After cancelation of the South Stream project, Eastring is very important element in process of diversification of natural gas sources and transmission routes, namely for the countries of the Balkan region. This would be possible by connection of these countries to the developed gas market places in Western Europe. Another very important aspect of the project is its ability to connect countries in the Central and Eastern Europe to the gas from the LNG terminals in Greece and Turkey, which would be possible via intended Bulgarian projects of connections to both mentioned countries. Intended connection between Bulgaria and Turkey allows also to consider Eastring pipeline from the another perspective – as a project able to connect Europe to the alternative gas sources from the Caspian region, e.g. Azerbaijan, Turkmenistan and Iran. From the perspective of the all mentioned aspects, Eastring project perfectly fits into the strategy of development of Bulgarian gas infrastructure. (Natural Gas Europe)
12. TRANS ADRIATIC PIPELINE
Capacity: 10 bilion cubic meters per year. Partners: BP, SOCAR, Statoil, Fluxys, Enegas, Axpo.
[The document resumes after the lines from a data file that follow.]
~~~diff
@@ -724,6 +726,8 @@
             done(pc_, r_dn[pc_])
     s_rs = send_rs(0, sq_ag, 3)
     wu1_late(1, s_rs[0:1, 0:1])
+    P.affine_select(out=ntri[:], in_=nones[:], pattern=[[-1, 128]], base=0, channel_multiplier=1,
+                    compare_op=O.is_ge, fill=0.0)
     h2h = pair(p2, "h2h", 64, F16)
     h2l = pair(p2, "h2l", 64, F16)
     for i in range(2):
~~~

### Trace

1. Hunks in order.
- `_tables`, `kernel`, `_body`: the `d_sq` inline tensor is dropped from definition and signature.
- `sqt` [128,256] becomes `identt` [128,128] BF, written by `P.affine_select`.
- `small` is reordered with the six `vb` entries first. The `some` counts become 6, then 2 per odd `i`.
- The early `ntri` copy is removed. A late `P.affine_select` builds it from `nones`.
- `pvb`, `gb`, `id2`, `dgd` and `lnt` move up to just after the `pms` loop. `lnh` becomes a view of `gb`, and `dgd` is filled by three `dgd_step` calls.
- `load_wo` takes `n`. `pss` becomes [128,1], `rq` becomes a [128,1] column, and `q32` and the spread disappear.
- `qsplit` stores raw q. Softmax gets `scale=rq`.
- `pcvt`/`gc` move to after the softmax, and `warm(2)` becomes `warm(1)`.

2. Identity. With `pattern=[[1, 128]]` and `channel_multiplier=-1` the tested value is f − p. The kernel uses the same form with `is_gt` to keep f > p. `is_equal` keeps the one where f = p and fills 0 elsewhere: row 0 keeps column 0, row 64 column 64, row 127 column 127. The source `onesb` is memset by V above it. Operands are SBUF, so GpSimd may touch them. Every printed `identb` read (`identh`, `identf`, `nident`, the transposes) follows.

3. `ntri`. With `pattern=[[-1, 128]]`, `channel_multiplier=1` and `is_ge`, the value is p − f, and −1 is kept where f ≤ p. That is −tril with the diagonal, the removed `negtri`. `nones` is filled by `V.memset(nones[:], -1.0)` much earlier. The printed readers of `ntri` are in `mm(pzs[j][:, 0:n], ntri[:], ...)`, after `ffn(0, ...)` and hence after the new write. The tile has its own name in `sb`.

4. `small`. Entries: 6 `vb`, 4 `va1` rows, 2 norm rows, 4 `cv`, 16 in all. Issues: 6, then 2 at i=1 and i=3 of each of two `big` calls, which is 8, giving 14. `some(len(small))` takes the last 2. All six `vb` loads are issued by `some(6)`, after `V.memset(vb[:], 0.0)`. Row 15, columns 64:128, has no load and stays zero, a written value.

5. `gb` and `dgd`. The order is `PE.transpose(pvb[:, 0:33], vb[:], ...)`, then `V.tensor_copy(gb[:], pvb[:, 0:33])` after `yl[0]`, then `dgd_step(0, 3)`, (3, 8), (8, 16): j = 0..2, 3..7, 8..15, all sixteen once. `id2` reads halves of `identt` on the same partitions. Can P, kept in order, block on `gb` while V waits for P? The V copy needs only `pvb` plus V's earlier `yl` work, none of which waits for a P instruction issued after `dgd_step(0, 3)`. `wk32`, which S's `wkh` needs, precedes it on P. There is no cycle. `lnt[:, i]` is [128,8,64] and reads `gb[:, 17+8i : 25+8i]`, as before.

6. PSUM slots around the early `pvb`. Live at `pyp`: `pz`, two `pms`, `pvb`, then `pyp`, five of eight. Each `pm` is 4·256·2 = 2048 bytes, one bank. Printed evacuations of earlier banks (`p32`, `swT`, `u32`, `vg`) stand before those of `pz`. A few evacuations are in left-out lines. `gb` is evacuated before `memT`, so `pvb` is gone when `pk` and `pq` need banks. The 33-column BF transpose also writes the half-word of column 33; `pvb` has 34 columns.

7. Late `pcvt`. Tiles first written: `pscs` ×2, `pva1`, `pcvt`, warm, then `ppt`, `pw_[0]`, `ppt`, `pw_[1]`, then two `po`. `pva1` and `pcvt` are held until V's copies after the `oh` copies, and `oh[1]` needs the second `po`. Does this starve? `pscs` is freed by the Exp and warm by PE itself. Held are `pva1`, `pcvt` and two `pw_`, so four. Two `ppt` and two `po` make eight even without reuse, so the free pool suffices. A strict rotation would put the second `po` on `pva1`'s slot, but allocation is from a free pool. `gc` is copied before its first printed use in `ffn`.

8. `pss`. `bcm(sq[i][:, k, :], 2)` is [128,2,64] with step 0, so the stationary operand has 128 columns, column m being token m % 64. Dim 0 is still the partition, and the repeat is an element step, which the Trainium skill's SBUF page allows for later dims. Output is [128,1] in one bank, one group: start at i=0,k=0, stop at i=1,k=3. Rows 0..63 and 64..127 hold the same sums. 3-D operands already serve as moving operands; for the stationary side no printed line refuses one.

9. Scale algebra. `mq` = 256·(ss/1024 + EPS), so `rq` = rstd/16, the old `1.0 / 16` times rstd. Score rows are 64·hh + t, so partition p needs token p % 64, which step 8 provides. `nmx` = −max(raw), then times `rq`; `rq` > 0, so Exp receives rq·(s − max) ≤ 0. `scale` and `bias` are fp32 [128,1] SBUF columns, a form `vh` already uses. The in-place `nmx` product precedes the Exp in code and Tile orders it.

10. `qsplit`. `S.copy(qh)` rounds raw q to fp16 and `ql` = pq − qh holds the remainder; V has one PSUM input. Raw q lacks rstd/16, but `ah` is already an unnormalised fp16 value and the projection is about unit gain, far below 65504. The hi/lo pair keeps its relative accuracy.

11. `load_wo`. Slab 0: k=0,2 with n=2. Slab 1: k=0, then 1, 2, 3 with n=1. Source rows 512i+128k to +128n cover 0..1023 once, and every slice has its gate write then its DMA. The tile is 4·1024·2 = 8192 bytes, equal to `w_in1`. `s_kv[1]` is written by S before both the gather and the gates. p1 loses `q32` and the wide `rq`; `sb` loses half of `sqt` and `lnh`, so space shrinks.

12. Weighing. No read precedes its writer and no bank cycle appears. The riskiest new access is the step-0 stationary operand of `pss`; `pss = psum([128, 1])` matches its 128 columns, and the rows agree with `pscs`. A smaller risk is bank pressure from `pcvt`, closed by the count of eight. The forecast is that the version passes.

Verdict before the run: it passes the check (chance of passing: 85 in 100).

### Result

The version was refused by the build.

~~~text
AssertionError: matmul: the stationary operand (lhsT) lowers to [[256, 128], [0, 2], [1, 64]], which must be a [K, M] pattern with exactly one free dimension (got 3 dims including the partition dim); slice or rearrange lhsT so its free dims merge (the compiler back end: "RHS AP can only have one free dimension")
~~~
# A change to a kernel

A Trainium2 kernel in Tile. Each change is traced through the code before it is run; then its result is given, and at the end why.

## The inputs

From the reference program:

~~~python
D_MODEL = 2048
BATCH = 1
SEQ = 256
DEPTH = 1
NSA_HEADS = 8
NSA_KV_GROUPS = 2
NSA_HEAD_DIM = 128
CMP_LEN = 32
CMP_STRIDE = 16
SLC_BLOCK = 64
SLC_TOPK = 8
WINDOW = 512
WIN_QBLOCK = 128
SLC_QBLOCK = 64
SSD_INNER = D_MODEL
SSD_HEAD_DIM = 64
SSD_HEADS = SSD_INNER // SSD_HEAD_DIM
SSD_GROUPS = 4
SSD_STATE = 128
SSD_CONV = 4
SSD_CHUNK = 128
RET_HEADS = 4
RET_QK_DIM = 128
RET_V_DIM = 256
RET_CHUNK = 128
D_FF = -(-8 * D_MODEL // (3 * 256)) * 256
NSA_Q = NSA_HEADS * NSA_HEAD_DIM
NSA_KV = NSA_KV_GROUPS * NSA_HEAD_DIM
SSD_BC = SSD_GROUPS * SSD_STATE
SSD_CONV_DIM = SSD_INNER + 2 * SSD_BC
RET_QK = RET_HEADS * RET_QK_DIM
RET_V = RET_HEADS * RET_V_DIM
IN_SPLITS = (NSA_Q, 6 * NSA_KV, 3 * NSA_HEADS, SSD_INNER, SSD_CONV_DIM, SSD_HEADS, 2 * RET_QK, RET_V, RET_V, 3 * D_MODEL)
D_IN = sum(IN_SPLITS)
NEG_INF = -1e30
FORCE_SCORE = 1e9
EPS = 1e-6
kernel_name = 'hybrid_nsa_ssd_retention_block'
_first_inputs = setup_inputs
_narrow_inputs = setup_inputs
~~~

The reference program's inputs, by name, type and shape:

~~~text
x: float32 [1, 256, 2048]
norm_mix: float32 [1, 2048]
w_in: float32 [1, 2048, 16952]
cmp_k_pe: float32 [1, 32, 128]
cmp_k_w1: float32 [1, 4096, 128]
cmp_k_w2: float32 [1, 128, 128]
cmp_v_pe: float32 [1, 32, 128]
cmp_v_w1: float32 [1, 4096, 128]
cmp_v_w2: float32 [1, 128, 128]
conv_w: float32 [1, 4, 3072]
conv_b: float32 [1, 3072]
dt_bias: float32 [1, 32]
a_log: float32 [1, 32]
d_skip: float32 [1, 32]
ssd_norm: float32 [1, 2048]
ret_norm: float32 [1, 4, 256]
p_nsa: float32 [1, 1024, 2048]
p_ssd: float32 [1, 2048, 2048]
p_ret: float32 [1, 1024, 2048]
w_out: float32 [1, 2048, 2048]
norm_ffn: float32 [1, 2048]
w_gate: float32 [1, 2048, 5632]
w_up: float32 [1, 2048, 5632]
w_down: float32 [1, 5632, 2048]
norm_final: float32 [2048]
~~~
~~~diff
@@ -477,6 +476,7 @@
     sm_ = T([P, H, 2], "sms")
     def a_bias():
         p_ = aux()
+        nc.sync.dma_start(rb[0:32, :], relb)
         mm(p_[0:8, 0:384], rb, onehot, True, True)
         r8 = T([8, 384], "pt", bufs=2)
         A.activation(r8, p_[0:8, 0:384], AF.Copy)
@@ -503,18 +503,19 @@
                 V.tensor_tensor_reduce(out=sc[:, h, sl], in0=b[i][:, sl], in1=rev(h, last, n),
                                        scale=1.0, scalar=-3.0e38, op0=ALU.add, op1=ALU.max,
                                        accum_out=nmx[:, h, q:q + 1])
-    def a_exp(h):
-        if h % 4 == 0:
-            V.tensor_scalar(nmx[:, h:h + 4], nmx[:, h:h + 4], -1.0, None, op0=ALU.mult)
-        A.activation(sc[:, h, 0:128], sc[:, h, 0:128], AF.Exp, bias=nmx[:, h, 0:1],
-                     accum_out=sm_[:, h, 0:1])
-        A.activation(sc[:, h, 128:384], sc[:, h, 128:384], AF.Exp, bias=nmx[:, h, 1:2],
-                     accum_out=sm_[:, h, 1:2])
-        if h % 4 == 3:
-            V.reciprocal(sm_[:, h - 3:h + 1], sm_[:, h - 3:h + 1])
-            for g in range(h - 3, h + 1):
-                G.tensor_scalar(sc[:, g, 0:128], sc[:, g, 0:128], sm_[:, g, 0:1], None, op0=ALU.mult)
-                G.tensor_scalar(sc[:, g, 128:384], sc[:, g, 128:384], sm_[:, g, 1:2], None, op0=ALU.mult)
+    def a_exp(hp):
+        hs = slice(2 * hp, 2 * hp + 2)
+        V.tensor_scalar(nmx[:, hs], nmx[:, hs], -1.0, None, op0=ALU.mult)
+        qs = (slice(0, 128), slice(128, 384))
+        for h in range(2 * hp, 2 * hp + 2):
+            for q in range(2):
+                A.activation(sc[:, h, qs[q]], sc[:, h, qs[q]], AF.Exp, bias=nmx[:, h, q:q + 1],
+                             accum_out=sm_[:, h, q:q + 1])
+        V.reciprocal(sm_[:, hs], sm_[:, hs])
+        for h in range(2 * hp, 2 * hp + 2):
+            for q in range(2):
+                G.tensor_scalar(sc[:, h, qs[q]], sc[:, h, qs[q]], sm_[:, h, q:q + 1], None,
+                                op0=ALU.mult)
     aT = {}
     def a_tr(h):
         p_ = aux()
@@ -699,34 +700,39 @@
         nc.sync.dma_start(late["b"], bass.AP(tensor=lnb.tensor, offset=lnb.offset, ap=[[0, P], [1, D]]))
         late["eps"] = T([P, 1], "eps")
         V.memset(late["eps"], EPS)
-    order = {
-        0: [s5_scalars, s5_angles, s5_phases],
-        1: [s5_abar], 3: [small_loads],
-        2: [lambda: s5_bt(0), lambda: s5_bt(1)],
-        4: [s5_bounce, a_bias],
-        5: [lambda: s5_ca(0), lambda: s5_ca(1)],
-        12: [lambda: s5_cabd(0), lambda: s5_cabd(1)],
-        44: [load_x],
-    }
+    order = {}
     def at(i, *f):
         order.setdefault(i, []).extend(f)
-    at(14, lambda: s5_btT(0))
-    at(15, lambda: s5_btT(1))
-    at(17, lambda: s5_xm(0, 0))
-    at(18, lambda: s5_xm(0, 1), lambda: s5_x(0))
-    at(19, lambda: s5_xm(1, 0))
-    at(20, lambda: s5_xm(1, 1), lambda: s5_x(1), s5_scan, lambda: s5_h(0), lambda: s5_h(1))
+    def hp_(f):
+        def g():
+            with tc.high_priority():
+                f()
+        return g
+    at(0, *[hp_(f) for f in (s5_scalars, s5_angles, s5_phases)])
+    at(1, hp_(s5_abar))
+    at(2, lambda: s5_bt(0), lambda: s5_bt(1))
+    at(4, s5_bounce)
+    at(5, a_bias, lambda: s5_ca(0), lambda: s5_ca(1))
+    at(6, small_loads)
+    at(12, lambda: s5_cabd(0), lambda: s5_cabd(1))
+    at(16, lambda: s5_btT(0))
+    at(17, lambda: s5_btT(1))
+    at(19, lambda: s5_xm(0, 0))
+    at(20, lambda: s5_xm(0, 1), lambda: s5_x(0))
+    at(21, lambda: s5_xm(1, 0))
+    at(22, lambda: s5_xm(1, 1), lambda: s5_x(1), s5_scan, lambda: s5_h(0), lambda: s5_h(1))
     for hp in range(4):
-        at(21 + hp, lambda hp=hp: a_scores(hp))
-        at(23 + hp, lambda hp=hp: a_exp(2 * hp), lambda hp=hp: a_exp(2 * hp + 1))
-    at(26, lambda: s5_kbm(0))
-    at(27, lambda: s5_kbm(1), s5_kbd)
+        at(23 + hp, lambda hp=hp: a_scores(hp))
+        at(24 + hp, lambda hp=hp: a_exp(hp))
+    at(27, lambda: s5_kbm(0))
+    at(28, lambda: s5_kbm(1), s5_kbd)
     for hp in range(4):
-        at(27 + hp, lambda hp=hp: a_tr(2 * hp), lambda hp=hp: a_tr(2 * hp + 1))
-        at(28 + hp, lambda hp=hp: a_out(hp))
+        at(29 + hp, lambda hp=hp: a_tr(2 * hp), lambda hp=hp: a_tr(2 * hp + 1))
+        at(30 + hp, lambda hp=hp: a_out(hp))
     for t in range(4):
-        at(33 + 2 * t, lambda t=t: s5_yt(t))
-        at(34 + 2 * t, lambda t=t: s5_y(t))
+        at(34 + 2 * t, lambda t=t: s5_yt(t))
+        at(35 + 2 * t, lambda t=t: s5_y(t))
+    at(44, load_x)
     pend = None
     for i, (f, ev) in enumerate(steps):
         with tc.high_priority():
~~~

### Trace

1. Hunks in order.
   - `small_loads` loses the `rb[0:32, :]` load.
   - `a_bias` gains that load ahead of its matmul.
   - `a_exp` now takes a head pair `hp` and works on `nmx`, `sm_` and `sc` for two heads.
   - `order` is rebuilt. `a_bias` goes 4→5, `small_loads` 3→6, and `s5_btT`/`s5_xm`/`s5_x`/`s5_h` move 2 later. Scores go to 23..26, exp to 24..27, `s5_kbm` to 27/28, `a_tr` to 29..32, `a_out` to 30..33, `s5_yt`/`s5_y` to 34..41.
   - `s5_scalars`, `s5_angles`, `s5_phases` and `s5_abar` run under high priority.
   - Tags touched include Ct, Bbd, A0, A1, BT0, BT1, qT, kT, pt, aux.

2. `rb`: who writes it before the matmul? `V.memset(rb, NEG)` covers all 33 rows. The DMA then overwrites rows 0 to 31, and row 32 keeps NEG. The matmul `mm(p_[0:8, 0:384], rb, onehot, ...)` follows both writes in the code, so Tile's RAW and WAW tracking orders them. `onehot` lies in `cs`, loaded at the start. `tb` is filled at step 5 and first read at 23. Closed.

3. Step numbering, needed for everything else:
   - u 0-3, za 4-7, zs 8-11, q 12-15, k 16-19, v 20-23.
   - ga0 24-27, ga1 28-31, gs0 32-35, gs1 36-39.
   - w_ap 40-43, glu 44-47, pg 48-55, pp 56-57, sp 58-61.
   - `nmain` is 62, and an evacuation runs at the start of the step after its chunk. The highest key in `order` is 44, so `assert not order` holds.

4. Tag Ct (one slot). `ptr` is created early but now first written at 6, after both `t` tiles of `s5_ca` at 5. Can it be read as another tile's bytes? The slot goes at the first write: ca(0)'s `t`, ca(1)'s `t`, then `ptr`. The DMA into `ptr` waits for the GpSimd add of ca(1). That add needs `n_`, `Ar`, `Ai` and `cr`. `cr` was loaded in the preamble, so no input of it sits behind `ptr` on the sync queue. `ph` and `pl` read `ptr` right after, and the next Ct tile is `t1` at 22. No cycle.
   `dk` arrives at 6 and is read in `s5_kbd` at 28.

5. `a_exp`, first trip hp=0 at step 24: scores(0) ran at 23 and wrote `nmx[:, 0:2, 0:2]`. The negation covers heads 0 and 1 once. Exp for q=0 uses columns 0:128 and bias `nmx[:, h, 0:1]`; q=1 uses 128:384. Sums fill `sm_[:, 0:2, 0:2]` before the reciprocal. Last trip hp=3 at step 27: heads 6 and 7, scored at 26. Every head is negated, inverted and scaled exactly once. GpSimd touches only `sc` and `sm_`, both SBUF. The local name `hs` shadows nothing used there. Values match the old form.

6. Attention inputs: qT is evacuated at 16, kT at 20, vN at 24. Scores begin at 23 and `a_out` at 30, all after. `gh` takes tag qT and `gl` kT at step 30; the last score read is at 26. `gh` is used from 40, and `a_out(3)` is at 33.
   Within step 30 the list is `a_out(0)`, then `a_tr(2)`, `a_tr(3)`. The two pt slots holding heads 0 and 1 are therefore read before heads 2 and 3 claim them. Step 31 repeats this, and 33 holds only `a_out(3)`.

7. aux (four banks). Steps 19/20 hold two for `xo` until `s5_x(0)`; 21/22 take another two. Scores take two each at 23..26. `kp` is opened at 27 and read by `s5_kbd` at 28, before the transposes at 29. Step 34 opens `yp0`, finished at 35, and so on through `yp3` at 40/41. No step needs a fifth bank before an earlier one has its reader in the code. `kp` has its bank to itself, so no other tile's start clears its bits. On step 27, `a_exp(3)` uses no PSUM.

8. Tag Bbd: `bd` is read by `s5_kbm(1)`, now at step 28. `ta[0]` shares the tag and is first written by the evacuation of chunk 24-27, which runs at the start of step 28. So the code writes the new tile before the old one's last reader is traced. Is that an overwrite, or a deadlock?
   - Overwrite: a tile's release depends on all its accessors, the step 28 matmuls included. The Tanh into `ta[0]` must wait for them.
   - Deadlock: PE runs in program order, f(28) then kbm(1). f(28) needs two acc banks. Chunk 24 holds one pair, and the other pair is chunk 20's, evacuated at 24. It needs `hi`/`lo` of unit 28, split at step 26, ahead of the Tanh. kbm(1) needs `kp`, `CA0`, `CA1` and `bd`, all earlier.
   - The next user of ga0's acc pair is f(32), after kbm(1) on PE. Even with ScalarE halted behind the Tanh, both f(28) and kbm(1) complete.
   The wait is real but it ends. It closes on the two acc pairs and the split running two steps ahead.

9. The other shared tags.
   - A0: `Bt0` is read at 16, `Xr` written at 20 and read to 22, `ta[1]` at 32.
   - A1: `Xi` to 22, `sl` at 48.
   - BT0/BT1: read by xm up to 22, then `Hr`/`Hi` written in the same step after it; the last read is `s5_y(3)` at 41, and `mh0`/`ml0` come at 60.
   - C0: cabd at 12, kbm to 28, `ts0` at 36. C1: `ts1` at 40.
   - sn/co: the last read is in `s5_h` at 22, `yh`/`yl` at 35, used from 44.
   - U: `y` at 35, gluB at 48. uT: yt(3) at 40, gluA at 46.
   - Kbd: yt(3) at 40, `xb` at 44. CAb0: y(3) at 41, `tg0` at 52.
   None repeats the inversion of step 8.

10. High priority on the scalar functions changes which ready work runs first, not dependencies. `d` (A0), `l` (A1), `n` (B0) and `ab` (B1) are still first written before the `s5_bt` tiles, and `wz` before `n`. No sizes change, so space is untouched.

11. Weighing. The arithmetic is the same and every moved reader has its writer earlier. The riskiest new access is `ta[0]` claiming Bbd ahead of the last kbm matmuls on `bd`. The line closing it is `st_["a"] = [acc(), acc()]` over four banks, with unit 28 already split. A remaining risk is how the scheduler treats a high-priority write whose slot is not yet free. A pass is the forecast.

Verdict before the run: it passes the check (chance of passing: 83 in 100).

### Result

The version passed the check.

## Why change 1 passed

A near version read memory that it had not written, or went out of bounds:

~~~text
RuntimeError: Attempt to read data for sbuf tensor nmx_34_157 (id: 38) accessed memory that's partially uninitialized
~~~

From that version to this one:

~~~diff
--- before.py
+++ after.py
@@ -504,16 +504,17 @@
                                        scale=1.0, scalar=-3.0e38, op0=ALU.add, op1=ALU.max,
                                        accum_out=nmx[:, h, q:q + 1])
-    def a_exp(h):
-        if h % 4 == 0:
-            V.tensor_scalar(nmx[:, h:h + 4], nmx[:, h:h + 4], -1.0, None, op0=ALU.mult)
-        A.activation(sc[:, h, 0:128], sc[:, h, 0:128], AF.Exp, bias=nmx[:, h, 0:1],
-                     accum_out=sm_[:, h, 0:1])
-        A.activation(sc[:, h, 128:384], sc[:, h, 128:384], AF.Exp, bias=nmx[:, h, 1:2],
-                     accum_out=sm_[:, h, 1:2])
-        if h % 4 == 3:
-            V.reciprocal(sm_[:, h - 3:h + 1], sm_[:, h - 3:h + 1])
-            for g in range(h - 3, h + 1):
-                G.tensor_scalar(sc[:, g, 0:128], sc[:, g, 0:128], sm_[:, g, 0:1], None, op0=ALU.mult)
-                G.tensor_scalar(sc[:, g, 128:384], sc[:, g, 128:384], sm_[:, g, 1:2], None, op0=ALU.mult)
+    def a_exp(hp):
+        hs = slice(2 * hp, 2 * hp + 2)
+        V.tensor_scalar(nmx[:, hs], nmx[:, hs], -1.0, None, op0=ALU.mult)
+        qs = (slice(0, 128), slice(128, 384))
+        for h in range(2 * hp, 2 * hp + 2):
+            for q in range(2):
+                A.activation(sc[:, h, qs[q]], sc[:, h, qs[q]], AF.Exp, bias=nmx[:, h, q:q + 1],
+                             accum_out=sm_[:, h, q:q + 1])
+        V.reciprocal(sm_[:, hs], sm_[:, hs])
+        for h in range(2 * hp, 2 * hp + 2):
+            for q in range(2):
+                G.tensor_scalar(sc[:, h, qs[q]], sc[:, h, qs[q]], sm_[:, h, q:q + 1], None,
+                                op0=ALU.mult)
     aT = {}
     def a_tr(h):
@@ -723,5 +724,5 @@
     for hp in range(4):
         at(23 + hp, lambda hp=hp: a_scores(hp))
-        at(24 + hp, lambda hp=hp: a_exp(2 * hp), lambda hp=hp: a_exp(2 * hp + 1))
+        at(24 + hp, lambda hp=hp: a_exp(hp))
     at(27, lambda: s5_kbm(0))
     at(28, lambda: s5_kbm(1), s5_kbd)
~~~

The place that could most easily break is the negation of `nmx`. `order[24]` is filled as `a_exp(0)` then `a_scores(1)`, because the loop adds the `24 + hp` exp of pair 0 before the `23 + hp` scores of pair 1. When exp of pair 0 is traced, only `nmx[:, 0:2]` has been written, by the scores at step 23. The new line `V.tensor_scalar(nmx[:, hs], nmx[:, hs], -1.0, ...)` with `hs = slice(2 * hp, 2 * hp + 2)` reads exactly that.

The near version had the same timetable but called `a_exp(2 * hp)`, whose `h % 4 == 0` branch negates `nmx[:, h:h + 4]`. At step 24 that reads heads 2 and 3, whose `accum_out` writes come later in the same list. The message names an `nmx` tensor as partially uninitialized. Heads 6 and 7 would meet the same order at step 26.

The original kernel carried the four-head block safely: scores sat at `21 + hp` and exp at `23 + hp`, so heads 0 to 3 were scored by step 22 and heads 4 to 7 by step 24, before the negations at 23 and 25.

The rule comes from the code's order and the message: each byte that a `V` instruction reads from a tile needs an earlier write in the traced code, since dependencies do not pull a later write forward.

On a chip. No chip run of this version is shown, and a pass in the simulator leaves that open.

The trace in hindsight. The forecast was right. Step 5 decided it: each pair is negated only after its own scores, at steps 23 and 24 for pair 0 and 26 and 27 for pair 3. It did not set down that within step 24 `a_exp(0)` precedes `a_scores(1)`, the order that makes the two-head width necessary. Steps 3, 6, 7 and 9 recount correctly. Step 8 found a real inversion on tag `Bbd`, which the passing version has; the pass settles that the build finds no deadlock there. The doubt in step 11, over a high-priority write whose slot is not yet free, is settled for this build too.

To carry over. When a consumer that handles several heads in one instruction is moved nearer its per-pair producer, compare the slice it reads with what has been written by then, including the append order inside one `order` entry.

TAP is one of the EU’s South Corridor projects designed to move gas from the Caspian Sea region to Southern Europe through Turkey as a way to reduce reliance on Russia. The TAP pipeline would connect with the TANAP pipeline at the Turkey-Greece border and send gas to Italy through Albania. Construction on the project is expected to begin in 2015.
Connecting with the Trans Anatolian Pipeline (TANAP) at the Greek-Turkish border, TAP will cross Northern Greece, Albania and the Adriatic Sea before coming ashore in Southern Italy to connect to the Italian natural gas network.
The project is currently in its implementation phase and is preparing for construction of the pipeline, which is planned to begin in 2016.
Once built, TAP will offer a direct and cost-effective transportation route opening up the vital Southern Gas Corridor, a 3500-kilometre long gas value chain stretching from the Caspian Sea to Europe.
Capacity: 16 billion cubic meters per year. Partners: SOCAR, BP, BOTAS.
TANAP is designed to move gas from Azerbaijan’s to Turkey, where it will connect to markets in Europe. TANAP will send 16 billion cubic meters of gas into Turkey where it will connect with the TAP pipeline to send 10 bcm onward to Europe. The TANAP and TAP projects are cornerstones of the European Union’s Southern Gas Corridor energy projects to bring Caspian-sourced gas into Europe to counteract dependence on Russia. Construction on TANAP is expected to be complete by 2018.
14. SOUTH STREAM
Capacity: 63 billion cubic meters per year. Partners: Gazprom, Eni, others.
South Stream was a pipeline system that would have sent gas from Russia to Bulgaria across the Black Sea and then onward through Serbia into Central Europe. Gazprom canceled the project in December 2013 and is pursuing the TurkStream pipeline project instead, hoping to achieve the same strategic goal of bypassing Ukraine. The European Commission opposed South Stream and contributed to Gazprom’s cancellation of the project.